Code signing is the process of digitally signing software or code to confirm the author’s identity and guarantee that the code has not been altered or corrupted since it was signed. It uses public key infrastructure (PKI) to associate the publisher’s identity with the code.
✅ Code signing ensures trust, authenticity, and integrity in software artifacts.
History or Background
- Introduced in the 1990s alongside growing concerns about software authenticity.
- Early implementations appeared in Windows (Authenticode) and Java (JAR signing).
- Now widely used across mobile apps (iOS, Android), operating systems, and software updates.

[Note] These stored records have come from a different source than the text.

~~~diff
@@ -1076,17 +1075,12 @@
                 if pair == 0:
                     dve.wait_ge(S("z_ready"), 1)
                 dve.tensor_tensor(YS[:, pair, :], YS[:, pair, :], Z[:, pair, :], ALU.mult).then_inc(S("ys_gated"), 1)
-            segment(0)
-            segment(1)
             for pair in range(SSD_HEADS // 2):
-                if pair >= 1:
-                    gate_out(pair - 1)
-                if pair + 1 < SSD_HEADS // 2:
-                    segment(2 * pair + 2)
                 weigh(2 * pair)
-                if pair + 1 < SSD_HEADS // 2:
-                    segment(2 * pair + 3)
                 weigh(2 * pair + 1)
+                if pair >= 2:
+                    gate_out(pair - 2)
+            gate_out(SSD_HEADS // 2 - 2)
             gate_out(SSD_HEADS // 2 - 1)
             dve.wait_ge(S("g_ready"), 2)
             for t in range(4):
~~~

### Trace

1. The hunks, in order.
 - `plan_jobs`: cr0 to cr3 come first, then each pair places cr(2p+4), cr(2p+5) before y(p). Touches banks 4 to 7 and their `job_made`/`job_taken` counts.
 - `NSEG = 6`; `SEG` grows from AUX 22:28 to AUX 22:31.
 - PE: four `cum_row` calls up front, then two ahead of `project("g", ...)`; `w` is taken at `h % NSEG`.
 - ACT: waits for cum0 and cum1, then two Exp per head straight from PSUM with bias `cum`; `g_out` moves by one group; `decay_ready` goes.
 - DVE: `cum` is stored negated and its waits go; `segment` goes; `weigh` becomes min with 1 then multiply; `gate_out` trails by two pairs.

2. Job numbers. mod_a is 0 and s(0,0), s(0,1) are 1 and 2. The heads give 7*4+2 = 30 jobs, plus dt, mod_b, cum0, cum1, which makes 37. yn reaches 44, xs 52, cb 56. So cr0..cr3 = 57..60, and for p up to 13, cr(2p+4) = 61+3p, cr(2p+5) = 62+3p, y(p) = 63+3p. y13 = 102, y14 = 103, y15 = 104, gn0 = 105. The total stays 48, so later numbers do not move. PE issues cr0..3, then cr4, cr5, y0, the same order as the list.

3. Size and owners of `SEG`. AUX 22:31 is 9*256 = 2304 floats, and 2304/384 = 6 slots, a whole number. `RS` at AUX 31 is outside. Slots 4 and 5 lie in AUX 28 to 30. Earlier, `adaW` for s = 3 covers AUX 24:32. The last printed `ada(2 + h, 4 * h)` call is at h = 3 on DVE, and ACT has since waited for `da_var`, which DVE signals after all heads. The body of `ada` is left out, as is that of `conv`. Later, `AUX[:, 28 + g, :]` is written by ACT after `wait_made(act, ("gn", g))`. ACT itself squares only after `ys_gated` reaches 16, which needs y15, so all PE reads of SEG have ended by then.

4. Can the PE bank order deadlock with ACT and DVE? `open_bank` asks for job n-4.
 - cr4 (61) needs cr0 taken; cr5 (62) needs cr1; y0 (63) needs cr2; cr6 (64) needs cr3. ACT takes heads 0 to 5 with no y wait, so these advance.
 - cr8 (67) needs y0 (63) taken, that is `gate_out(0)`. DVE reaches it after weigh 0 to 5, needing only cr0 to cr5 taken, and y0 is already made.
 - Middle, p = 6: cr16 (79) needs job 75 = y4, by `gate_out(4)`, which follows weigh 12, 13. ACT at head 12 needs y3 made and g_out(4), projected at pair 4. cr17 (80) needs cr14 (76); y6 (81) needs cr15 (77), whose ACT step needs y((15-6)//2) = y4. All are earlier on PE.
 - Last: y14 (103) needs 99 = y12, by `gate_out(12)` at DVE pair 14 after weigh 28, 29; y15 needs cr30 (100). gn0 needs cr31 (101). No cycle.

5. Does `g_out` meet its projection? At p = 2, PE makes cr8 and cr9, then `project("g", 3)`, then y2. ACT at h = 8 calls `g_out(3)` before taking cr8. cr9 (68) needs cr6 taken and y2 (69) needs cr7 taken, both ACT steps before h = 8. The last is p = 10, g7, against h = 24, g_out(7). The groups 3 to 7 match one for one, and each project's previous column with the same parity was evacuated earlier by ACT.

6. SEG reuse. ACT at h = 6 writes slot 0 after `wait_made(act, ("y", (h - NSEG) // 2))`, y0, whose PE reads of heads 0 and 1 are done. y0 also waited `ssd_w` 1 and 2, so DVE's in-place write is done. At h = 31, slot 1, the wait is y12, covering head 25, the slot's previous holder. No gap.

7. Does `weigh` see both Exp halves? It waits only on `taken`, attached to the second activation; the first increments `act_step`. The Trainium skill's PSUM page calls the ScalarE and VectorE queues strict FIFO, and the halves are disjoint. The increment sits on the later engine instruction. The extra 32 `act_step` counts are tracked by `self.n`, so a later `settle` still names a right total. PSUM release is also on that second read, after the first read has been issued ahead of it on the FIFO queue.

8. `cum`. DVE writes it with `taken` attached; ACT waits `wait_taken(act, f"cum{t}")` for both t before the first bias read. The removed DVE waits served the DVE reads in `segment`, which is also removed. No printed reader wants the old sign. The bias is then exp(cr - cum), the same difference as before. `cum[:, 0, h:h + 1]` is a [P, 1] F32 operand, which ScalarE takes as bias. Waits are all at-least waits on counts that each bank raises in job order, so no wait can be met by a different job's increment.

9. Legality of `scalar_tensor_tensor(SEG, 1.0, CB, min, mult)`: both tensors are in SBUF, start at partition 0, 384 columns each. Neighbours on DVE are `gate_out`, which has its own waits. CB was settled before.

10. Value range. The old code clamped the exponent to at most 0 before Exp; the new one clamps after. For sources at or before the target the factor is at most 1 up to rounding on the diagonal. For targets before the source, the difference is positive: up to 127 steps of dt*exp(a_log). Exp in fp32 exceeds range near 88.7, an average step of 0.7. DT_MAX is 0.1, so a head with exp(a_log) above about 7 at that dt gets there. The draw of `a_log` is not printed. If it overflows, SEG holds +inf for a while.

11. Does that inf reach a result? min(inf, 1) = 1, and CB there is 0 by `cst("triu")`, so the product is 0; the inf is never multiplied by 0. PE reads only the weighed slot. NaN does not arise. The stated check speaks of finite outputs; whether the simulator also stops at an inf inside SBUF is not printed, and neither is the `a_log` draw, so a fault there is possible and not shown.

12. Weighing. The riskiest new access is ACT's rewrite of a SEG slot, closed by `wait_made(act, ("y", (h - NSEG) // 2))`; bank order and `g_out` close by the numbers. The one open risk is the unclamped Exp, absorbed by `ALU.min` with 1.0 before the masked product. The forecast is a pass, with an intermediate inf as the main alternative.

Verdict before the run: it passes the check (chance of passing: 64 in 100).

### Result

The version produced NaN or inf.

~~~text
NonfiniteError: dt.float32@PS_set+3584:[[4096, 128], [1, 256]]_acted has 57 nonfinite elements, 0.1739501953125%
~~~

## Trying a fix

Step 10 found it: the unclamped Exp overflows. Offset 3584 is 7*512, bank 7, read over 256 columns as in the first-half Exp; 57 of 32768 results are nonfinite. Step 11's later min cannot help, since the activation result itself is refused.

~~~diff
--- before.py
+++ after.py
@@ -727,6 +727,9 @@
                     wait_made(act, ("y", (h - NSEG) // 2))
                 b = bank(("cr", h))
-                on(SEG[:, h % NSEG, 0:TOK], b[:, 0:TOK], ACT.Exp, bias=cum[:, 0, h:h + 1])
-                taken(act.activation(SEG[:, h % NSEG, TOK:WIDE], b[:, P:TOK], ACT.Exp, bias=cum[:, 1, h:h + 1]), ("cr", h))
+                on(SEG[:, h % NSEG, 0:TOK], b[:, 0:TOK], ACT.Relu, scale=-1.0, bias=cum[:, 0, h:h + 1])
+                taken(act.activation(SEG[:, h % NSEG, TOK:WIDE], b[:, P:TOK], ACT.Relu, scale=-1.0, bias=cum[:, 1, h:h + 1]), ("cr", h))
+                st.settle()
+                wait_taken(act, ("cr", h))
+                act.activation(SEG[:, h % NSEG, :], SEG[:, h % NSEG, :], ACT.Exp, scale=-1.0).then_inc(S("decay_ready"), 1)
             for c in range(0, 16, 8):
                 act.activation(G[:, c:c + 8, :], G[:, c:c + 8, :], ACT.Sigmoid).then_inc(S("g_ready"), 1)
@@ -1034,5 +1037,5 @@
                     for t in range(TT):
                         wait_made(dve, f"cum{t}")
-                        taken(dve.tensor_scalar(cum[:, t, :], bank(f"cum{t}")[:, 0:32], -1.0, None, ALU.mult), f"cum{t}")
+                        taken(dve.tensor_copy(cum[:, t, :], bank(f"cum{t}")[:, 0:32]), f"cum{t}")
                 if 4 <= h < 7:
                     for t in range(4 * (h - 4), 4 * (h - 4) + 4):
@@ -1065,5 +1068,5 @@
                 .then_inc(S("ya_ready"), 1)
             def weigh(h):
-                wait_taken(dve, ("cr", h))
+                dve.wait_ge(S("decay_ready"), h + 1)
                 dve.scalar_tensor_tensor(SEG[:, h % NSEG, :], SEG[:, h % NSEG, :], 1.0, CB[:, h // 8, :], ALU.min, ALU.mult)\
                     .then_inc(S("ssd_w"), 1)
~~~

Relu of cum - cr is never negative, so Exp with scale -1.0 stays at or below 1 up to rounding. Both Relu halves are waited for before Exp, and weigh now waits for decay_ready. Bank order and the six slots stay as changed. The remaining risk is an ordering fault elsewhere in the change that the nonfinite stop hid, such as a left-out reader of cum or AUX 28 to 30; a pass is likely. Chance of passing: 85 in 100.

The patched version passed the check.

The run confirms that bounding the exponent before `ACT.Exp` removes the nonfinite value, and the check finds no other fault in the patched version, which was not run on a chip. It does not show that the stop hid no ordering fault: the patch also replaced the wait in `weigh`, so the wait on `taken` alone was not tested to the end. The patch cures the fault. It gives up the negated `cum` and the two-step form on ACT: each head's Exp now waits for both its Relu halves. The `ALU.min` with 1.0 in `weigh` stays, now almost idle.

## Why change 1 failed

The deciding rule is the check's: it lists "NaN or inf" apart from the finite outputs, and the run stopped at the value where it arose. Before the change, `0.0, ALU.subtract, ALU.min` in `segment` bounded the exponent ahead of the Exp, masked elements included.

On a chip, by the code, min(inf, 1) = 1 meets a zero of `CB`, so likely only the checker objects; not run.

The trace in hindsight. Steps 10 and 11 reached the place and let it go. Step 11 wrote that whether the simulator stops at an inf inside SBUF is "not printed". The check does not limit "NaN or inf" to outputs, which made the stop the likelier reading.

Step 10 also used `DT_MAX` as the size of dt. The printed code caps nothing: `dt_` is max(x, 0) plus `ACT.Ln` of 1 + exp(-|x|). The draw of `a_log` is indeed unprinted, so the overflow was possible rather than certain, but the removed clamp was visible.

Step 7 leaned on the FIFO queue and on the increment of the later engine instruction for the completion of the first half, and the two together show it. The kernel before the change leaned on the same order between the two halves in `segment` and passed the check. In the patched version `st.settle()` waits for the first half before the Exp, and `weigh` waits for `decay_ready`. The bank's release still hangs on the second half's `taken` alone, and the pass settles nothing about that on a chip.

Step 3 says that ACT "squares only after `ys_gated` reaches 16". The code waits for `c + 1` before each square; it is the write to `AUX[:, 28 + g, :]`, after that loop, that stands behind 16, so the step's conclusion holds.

Why Is It Relevant in DevSecOps?
In a DevSecOps environment, where rapid delivery meets security, code signing ensures that only verified, tamper-proof software moves through the pipeline.
- Software supply chain security
- Mitigation of malware injection
- Compliance with standards (e.g., NIST, SOC 2, FedRAMP)
2. Core Concepts & Terminology
Key Terms and Definitions
| Term | Definition |
|---|---|
| Digital Signature | A cryptographic hash encrypted with a private key to verify authenticity. |
| Code Signing Certificate | A certificate issued by a trusted Certificate Authority (CA). |
| Timestamping | Ensures a signature remains valid even after a certificate expires. |
| PKI | Infrastructure for managing public-private key pairs. |
How It Fits into the DevSecOps Lifecycle
| DevSecOps Stage | Code Signing Role |
|---|---|
| Plan | Define trusted publishers and compliance requirements. |
| Develop | Sign components before pushing to shared repositories. |
| Build | Automatically sign compiled artifacts or packages. |
| Test | Verify signatures during automated tests. |
| Release | Only allow signed binaries to be deployed to production. |
| Monitor | Audit signing logs for compliance. |
| Respond | Revoke or rotate signing keys during incident response. |
3. Architecture & How It Works
Components
- Signing Key Pair (Private + Public): Private key is securely stored and used to sign code; public key is distributed for verification.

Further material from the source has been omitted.